Health care in the US is mostly private, based on employment. In other countries, notably the UK, it is largely public. I came across the story of a writer in Britain, Adrian Gill, who passed of cancer a few days ago, and offers praises for the National Health Service there.
There is a fatal flaw in health care that societies in general refuse to acknowledge. Health care is not an unlimited resource. There is not an infinity of doctors, nurses, and hospitals. Drugs cost money. Out of necessity, health care must be rationed. Here in the US, we largely ration through, as I said, employment. That isn’t particularly satisfactory, of course. But in places such as the UK and Canada, they ration through availability. That isn’t satisfactory, either.

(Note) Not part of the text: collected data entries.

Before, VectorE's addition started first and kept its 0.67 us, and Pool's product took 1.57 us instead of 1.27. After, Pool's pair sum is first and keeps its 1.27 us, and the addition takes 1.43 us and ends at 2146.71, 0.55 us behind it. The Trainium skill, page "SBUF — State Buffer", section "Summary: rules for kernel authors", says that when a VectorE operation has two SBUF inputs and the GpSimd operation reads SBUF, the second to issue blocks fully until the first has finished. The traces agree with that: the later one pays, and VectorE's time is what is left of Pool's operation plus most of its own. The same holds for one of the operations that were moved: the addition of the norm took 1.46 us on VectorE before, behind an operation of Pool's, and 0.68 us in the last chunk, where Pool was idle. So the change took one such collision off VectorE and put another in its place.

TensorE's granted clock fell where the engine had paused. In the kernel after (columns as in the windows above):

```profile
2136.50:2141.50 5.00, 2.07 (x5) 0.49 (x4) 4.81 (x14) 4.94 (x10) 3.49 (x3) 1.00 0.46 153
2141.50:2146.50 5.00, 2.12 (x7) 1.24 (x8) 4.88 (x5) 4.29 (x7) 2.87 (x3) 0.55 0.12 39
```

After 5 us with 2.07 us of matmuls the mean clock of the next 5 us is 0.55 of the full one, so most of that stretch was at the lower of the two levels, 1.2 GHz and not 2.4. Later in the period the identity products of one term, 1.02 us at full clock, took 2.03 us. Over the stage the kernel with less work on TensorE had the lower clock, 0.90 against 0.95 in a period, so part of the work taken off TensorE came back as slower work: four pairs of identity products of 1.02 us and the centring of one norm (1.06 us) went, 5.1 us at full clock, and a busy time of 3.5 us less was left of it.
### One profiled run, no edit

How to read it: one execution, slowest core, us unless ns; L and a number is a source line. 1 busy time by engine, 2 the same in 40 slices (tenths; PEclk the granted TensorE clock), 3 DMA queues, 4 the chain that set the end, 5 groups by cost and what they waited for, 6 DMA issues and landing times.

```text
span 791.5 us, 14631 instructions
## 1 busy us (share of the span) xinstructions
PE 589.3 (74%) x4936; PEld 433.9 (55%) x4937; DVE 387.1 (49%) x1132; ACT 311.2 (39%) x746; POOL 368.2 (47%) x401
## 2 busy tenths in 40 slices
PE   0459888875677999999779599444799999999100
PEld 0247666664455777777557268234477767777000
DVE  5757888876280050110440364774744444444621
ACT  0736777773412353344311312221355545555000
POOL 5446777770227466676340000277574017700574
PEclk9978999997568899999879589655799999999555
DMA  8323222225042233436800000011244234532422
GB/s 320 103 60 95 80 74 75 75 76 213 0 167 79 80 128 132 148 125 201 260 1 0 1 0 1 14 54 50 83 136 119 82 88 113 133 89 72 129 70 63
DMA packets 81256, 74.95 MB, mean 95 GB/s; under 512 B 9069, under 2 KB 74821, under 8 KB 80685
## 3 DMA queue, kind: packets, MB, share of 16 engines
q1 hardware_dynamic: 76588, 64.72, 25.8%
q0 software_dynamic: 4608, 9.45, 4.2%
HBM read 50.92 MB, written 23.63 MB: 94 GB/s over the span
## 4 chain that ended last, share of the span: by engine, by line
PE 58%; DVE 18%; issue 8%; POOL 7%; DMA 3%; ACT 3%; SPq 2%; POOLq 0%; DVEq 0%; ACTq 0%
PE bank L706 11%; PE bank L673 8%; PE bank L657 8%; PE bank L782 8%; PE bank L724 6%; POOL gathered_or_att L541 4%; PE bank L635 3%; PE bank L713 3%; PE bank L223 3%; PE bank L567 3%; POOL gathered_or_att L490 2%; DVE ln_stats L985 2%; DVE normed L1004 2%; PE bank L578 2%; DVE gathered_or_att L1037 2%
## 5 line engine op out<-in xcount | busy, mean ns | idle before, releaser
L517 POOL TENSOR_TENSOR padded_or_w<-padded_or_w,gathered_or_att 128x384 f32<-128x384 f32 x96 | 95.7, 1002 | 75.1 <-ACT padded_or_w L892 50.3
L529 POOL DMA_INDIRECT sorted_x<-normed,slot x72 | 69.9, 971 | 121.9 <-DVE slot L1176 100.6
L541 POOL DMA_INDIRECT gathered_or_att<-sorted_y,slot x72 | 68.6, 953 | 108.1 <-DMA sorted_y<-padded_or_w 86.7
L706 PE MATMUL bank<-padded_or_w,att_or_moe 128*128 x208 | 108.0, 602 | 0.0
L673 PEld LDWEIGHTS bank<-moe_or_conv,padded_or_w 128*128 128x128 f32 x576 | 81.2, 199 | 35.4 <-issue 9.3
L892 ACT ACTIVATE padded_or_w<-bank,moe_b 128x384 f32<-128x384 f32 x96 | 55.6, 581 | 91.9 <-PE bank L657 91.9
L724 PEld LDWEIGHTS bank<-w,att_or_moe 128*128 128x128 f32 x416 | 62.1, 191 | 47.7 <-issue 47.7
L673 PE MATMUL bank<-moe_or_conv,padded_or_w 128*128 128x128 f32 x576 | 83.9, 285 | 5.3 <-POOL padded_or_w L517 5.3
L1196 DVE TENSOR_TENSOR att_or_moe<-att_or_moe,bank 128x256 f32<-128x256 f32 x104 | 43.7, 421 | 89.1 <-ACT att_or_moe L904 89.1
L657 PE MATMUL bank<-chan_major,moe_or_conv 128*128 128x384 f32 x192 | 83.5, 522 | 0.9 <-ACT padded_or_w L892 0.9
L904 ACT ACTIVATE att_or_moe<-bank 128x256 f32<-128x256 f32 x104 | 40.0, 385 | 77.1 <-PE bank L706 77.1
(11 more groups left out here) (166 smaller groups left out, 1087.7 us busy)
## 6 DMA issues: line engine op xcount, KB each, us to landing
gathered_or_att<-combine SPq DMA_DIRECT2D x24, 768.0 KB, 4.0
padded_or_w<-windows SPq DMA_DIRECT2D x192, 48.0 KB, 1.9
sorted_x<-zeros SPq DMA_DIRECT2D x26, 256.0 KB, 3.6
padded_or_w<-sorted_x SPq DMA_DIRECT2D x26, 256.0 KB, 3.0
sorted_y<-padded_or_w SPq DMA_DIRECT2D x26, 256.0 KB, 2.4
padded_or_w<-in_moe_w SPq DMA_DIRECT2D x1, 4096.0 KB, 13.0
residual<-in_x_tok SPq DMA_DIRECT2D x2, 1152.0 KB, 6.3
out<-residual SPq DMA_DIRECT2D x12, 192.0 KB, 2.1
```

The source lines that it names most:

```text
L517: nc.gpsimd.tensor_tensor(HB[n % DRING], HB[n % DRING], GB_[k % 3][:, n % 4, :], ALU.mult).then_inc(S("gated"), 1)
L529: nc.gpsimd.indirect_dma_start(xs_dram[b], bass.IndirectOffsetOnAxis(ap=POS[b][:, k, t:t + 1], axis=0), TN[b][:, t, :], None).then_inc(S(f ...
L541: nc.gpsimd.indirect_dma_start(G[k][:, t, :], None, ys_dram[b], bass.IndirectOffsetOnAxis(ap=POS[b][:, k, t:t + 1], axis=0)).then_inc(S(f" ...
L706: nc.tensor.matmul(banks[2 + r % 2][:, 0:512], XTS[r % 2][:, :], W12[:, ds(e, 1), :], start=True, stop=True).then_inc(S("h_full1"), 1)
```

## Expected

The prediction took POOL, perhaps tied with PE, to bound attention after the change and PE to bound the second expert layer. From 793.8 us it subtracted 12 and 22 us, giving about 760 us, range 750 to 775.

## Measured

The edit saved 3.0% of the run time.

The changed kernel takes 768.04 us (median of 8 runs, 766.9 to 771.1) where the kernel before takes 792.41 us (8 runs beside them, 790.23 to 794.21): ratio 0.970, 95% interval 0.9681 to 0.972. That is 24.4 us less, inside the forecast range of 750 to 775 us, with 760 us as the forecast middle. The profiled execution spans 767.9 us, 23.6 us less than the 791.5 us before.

But it’s a discussion that no society is willing to have, and that’s the real problem. I have a friend who says, crassly but no doubt reflecting what many people truly think, “I love nationalized health care, as long as I can afford to buy what I need on my own.”
No one wants to say, “You can get as much health care as you can afford.” Or “You can have health care as long as you are willing to wait a long time for it.”
And there is the rub. They are the realities. But we ignore them because of the friction built into our health care systems. We can dismiss rationing as being an unintended consequence of the broken systems.
I do have one objection to Gill’s description of the NHS. He says that you don’t get the humanity in private health care that you do in public. I respectfully disagree. People are people, whoever signs their paycheck. We have a human connection. He was wrong.